Съ этой минуты мистеръ Минсъ въ душѣ далъ клятву не оставлять своему крестнику ни шиллинга. Едва только затихъ смѣхъ, возбужденный этимъ замѣчаніемъ, какъ вдругъ маленькій человѣчекъ съ рыжими бакенбардами, который сидѣлъ въ концѣ стола и въ теченіе всего обѣда старался заловить слушателя на его интересные разсказы о Шериданѣ, съ видомъ покровительства сказалъ:
— Скажи, Эликъ, какая часть рѣчи быть?
— Глаголъ.
— Вотъ славный мальчикъ! сказала мистриссъ Бодденъ съ чувствомъ материнской гордости. — А знаешь ли ты, что есть глаголъ?
— Глаголъ есть слово, которымъ означается бытіе, дѣйствіе или страданіе; напримѣръ: я бываю, я управляю, я управляемъ…. Мама, дай же мнѣ яблоко.
— Я дамъ тебѣ яблоко непремѣнно, сказалъ мужчина съ рыжими бакенбардами, который считался домашнимъ другомъ, или, говоря другими словами, мистриссъ Бодденъ всегда приглашала его въ домъ свой, вовсе не обращая вниманія, правилось ли это мистеру Боддену, или нѣтъ: — непремѣнно дамъ тебѣ яблоко, если ты объяснишь мнѣ значеніе слова бы.
— Бы? сказалъ дивный мальчикъ, послѣ незначительнаго колебанія: — бы означаетъ насѣкомое, которое собираетъ медъ. [1]
— О нѣтъ, другъ мой, угрюмо сказала мистриссь Бодденъ: — пчела будетъ имя существительное.
— Почему же не глаголъ? Вѣдь и пчела тоже существуетъ, дѣйствуетъ и страдаетъ… хи! хи! хи! сказалъ улыбающіяся джентльменъ, воображая, что выразился весьма остроумно.
— Джентльмены! возгласилъ мистеръ Бодденъ, самымъ громкимъ голосомъ и съ весьма важнымъ видомъ: — будьте такъ добры, наполните ваши рюмки!
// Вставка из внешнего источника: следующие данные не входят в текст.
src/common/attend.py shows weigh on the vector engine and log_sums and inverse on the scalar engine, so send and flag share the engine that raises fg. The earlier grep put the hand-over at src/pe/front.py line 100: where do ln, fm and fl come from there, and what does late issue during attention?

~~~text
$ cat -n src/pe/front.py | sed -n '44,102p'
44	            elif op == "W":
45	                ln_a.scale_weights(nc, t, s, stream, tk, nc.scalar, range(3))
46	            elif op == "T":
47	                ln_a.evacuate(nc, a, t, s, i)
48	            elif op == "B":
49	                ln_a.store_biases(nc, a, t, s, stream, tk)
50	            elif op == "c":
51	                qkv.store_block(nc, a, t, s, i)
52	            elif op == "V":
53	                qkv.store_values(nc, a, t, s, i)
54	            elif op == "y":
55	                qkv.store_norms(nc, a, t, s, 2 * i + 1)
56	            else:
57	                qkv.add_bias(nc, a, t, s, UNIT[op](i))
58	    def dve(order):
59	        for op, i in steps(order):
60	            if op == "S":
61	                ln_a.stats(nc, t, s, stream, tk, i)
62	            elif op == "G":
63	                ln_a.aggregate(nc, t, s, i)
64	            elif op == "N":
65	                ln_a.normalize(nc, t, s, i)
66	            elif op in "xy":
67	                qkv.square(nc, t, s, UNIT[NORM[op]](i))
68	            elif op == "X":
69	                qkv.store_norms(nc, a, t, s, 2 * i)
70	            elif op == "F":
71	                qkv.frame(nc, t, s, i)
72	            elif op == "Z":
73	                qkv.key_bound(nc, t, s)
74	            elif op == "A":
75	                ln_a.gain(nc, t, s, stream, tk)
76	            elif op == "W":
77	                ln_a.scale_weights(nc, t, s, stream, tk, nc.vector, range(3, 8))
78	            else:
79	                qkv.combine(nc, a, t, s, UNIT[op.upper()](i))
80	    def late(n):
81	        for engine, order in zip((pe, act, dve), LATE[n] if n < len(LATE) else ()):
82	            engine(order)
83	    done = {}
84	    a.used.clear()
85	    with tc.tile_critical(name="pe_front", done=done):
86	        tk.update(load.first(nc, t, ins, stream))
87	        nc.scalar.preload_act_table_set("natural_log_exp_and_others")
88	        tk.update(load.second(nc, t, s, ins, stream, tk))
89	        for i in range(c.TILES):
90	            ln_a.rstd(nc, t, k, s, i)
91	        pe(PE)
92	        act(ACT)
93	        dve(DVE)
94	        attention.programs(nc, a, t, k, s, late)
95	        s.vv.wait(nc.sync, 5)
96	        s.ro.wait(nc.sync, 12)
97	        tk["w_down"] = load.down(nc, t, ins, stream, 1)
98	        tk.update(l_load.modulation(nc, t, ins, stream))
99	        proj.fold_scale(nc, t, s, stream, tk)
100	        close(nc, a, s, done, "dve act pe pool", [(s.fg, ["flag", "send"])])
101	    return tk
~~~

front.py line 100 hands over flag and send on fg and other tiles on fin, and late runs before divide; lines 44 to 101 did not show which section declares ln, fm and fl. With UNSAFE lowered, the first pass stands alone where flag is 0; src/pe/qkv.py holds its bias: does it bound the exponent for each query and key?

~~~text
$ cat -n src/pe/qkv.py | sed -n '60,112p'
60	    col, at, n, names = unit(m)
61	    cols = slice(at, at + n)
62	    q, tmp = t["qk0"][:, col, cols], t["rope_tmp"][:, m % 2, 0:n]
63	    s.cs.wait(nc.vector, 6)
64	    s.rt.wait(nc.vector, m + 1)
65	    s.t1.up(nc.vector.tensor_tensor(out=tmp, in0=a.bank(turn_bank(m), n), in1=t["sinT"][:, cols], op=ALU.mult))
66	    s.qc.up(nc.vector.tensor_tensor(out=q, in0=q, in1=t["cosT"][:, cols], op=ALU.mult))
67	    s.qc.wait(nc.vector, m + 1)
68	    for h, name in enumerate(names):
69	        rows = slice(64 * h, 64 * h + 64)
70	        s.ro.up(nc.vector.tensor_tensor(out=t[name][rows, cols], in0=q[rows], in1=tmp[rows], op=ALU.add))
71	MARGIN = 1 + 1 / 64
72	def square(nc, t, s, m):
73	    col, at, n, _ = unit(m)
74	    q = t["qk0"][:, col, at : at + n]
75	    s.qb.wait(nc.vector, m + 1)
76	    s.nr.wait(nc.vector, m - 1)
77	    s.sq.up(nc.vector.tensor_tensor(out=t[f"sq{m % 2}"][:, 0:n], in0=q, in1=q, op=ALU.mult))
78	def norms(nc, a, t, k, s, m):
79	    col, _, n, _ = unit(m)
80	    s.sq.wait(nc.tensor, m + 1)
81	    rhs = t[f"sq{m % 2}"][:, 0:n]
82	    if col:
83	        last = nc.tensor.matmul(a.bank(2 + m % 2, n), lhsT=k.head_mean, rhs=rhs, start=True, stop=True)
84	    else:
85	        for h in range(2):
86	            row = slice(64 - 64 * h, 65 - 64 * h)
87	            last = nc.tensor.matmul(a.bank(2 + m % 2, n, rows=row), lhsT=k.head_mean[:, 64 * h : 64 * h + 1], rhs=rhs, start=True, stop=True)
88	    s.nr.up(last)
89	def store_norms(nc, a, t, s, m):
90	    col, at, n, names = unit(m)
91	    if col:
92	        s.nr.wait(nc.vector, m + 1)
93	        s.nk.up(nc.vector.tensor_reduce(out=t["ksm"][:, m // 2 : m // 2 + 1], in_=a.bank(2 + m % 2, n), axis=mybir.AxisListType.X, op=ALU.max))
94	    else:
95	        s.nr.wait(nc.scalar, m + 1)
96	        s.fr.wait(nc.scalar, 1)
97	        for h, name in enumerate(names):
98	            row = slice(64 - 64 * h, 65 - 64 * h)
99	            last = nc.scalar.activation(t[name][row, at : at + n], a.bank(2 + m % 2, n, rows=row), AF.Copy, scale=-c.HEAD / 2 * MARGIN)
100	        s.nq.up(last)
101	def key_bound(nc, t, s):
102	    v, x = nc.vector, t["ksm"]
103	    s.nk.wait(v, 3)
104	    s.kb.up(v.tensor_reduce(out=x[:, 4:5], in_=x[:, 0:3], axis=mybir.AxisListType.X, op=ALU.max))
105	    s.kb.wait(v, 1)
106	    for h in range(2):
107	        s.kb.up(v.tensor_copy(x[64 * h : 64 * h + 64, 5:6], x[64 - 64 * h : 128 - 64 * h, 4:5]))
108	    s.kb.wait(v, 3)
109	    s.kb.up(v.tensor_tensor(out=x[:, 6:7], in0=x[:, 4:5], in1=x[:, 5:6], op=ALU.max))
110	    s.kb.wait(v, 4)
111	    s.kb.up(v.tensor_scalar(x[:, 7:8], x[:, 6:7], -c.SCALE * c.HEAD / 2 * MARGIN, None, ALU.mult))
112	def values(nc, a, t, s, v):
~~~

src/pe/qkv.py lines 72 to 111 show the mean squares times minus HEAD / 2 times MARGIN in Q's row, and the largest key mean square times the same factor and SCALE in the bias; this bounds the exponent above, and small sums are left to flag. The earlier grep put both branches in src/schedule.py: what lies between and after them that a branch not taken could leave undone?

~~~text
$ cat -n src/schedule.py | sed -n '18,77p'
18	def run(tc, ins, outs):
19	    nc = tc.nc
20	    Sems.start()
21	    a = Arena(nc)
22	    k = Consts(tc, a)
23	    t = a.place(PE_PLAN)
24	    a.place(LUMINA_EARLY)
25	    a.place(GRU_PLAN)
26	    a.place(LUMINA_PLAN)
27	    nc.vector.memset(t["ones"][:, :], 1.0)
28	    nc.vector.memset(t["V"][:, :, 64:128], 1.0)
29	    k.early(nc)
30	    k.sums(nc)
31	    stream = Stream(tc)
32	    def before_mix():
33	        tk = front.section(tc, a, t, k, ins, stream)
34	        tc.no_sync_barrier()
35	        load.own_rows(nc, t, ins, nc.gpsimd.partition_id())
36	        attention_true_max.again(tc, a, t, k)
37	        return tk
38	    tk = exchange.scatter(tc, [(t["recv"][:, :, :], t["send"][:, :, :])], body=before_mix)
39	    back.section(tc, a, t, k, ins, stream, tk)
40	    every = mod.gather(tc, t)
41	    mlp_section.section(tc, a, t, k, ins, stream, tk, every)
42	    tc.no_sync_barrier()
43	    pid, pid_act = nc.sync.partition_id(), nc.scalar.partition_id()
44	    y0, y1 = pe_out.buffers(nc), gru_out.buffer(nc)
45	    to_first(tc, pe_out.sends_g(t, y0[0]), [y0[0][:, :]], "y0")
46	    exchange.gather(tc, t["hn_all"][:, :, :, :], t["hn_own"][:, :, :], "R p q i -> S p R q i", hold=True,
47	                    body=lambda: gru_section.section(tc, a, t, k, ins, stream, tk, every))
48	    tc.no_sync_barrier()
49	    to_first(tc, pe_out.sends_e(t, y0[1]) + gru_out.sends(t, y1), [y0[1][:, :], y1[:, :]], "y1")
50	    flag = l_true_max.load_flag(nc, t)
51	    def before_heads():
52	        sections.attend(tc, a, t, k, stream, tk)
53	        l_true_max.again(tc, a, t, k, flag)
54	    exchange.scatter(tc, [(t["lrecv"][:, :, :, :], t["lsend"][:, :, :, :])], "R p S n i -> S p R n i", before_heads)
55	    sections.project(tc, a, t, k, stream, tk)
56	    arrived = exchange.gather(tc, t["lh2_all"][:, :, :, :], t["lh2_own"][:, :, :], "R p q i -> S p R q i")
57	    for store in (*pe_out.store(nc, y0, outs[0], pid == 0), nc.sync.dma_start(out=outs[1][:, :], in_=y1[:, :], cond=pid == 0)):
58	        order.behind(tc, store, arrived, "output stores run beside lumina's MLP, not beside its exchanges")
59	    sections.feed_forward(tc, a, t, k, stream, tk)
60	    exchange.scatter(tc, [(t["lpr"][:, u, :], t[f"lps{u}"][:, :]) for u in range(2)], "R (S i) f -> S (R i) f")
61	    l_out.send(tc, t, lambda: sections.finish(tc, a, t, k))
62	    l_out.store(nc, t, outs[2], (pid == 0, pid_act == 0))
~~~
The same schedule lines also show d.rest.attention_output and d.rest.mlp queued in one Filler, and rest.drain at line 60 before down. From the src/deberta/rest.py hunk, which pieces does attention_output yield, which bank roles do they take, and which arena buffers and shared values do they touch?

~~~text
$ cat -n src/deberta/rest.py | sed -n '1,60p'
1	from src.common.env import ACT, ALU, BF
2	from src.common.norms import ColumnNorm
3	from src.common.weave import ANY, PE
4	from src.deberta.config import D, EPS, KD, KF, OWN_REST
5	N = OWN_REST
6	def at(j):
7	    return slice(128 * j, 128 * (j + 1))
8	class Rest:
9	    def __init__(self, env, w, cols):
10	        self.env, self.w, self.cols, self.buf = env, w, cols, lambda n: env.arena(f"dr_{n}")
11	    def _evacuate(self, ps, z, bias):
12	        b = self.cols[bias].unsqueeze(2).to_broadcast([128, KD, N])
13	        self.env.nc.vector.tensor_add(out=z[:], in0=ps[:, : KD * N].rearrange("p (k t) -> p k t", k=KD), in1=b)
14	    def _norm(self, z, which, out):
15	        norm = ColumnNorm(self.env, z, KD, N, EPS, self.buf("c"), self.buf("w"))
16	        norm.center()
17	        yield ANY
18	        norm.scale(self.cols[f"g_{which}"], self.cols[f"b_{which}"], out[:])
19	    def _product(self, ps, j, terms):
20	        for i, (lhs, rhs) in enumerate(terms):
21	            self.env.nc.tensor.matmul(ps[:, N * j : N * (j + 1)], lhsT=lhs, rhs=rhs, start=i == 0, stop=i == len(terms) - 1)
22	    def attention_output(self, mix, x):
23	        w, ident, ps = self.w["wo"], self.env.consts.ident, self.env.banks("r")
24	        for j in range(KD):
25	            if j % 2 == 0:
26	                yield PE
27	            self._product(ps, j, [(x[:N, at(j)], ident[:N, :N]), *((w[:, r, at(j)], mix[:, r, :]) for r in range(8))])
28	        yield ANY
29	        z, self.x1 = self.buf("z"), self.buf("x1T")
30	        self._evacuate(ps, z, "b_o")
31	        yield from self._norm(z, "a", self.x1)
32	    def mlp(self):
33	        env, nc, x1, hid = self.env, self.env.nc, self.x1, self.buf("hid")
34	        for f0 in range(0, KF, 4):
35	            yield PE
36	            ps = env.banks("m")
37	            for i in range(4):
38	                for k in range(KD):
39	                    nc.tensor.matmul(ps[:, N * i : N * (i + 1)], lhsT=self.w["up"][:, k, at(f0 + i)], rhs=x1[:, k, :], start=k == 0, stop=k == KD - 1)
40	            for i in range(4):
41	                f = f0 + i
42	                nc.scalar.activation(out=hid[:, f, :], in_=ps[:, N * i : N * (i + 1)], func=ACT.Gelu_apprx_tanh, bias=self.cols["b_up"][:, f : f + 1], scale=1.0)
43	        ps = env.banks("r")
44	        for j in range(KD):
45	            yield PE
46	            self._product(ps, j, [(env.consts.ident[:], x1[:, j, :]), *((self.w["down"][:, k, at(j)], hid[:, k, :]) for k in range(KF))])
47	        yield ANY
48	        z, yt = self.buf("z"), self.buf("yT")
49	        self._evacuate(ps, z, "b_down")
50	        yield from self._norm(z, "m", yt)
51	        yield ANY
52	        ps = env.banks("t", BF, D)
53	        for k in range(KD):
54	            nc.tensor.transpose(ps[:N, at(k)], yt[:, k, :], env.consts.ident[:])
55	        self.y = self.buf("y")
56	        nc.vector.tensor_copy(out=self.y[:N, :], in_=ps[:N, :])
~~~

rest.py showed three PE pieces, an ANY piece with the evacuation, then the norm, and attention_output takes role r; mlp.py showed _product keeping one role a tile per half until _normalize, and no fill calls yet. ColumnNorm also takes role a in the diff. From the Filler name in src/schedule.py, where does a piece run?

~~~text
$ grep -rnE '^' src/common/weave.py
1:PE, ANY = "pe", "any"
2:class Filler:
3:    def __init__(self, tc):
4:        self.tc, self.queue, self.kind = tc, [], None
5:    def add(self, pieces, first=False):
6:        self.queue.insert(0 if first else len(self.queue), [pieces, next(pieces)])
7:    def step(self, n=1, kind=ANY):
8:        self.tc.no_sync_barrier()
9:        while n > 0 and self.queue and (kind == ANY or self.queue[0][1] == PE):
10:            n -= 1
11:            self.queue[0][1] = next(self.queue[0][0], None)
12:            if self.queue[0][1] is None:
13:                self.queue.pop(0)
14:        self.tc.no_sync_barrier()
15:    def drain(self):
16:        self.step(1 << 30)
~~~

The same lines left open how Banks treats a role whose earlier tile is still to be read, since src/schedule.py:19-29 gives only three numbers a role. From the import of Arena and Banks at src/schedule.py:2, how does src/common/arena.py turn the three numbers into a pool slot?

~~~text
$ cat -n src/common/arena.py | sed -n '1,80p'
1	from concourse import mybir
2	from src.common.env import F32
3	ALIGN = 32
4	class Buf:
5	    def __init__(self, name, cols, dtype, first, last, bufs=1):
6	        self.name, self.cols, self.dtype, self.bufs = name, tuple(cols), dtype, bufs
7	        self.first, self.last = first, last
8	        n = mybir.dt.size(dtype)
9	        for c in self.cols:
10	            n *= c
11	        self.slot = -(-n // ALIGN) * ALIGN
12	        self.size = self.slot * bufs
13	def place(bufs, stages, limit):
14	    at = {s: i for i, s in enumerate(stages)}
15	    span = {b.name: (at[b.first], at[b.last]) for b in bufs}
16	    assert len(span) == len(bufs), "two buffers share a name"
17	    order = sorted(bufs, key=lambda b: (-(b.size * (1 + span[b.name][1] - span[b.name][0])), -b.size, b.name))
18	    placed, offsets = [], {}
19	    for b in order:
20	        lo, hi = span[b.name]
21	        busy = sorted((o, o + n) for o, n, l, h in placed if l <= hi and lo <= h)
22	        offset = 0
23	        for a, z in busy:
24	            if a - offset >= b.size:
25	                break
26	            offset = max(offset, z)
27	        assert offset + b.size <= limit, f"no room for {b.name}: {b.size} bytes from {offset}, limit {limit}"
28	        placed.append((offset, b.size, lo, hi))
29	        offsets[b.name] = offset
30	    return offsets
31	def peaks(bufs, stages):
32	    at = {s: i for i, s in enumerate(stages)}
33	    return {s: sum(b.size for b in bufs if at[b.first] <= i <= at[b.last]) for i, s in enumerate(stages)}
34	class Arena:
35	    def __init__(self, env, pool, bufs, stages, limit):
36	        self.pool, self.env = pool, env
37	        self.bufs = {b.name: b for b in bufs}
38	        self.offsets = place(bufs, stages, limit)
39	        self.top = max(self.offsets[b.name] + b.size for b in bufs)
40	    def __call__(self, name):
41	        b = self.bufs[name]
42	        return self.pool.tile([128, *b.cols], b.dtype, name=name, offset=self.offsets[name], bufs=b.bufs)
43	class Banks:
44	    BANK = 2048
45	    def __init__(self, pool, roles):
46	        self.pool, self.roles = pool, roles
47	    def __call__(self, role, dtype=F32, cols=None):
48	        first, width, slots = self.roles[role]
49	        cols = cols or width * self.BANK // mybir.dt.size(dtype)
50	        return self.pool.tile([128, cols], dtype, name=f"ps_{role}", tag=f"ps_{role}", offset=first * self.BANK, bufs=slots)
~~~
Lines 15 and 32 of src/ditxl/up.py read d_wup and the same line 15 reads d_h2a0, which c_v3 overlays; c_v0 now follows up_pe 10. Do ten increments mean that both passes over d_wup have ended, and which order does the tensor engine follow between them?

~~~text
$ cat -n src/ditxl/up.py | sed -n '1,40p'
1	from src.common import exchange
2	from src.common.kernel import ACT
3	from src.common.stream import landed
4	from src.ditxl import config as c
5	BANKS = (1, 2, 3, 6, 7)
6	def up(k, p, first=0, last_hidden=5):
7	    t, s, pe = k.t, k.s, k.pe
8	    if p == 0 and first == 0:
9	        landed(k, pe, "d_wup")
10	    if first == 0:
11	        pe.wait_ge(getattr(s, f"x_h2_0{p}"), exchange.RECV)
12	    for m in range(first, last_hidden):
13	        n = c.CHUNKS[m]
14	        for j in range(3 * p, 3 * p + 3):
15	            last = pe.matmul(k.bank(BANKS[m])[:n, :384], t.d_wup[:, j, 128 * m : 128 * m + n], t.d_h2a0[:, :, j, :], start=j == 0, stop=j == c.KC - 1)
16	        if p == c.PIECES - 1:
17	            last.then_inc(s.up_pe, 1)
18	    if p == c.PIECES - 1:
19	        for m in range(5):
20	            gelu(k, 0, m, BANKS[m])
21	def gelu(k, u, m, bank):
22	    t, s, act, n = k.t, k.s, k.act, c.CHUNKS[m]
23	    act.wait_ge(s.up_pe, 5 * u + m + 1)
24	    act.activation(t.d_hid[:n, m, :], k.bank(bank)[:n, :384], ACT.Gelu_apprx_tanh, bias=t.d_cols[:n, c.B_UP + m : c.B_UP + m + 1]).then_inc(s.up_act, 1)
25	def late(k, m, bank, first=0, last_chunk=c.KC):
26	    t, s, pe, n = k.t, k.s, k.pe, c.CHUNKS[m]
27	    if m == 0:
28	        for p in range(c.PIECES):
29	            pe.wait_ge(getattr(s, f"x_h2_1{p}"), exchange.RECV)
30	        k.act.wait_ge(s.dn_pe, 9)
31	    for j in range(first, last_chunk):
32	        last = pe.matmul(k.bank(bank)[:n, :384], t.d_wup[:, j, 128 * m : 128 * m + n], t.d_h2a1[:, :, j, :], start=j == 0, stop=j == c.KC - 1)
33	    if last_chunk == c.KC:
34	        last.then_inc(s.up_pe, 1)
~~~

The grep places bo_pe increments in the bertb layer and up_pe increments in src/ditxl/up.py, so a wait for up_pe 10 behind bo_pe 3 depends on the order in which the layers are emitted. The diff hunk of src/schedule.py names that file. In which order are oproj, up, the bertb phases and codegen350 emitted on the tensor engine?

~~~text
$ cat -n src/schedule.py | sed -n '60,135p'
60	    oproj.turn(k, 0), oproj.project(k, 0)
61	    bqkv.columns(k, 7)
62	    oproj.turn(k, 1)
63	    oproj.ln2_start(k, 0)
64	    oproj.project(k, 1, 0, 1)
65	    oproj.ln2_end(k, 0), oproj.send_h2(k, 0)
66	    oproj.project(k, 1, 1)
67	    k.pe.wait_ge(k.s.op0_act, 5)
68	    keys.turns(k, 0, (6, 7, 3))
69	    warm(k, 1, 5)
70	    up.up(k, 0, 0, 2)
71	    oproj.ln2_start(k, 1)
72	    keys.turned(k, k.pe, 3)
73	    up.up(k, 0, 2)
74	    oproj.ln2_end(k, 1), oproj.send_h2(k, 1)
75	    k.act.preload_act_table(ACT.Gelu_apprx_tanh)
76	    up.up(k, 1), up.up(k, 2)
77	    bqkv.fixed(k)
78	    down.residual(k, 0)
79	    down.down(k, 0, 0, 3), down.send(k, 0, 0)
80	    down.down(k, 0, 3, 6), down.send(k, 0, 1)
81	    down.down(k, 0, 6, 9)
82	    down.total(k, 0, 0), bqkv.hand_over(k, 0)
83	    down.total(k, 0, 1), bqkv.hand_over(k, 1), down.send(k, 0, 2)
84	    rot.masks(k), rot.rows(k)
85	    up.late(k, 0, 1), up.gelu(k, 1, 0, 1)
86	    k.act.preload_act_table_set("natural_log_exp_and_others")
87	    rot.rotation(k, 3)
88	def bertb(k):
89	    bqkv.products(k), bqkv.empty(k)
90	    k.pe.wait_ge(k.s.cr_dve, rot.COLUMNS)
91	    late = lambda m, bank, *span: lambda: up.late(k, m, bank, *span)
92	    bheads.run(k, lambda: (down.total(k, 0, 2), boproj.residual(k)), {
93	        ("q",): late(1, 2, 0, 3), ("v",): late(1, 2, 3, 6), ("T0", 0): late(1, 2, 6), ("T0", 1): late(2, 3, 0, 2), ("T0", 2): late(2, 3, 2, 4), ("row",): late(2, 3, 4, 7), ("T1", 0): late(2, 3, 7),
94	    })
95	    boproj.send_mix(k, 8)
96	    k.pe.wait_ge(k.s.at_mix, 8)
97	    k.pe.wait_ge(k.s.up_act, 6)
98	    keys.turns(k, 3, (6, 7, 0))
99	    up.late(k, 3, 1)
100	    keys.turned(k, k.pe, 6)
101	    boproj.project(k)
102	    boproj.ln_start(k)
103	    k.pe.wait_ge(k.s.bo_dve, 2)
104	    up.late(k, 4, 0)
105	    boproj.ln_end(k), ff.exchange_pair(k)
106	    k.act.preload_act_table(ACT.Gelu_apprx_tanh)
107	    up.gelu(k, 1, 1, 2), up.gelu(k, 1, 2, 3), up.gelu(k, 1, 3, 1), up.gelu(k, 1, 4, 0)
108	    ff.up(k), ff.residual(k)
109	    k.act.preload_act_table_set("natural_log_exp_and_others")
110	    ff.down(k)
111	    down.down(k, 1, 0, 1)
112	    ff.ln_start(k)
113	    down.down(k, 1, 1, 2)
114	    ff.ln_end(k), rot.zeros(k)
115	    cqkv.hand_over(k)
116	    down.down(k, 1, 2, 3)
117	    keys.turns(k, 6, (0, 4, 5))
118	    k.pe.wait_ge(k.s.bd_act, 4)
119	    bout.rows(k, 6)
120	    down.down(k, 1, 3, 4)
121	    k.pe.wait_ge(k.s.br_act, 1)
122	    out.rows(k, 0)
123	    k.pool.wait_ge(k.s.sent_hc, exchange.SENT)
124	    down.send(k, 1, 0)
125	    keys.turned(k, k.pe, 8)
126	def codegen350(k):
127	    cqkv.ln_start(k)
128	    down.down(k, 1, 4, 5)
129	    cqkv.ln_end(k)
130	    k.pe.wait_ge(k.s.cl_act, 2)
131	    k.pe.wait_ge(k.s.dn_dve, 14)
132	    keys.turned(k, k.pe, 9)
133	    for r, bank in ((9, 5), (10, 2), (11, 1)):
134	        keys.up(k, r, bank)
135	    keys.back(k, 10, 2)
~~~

Я желаю предложить тостъ.
— Вниманіе! вниманіе! вскричали джентльмены, передавая другъ другу графины.
Когда рюмки наполнились, мистеръ Бодденъ продолжалъ:
— Джентльмены! между нами присутствуетъ особа….
— Вниманіе! воскликнулъ маленькій человѣчекъ съ рыжими бакенбардами.
— Пожалуста, Джонсъ, успокойтесь, замѣтилъ Бодденъ.
— Итакъ, я говорю, джентльмены, что между нами присутствуетъ особа, снова началъ хозяинъ: — въ обществѣ которой, я увѣренъ, мы всѣ испытываемъ величайшій восторгъ… а… а… разговоръ этой особы каждому изъ насъ доставилъ и доставляетъ безпредѣльное удовольствіе. (Слава Богу! это касается не до меня! подумалъ Минсъ, сознаваясь, что недовѣрчивость къ нему и исключительность его особы не давала ему возможности выговорить и дюжины словъ со времени его прихода въ домъ.) Джентльмены, я самъ по себѣ человѣкъ весьма незначительный и, быть можетъ долженъ просить извиненія за то, что чувства дружбы и привязанности къ особѣ, про которую я говорю, принудили меня осмѣлиться встать и предложить тостъ за драгоцѣнное здоровье особы…. особы, которая, я увѣренъ… то есть особы, которой добродѣтели и превосходныя качества всегда будутъ неоцѣненны для того, кто знаетъ ее, — и тотъ, кто не зналъ еще эту особу, вѣроятно, полюбятъ ее отъ всея души….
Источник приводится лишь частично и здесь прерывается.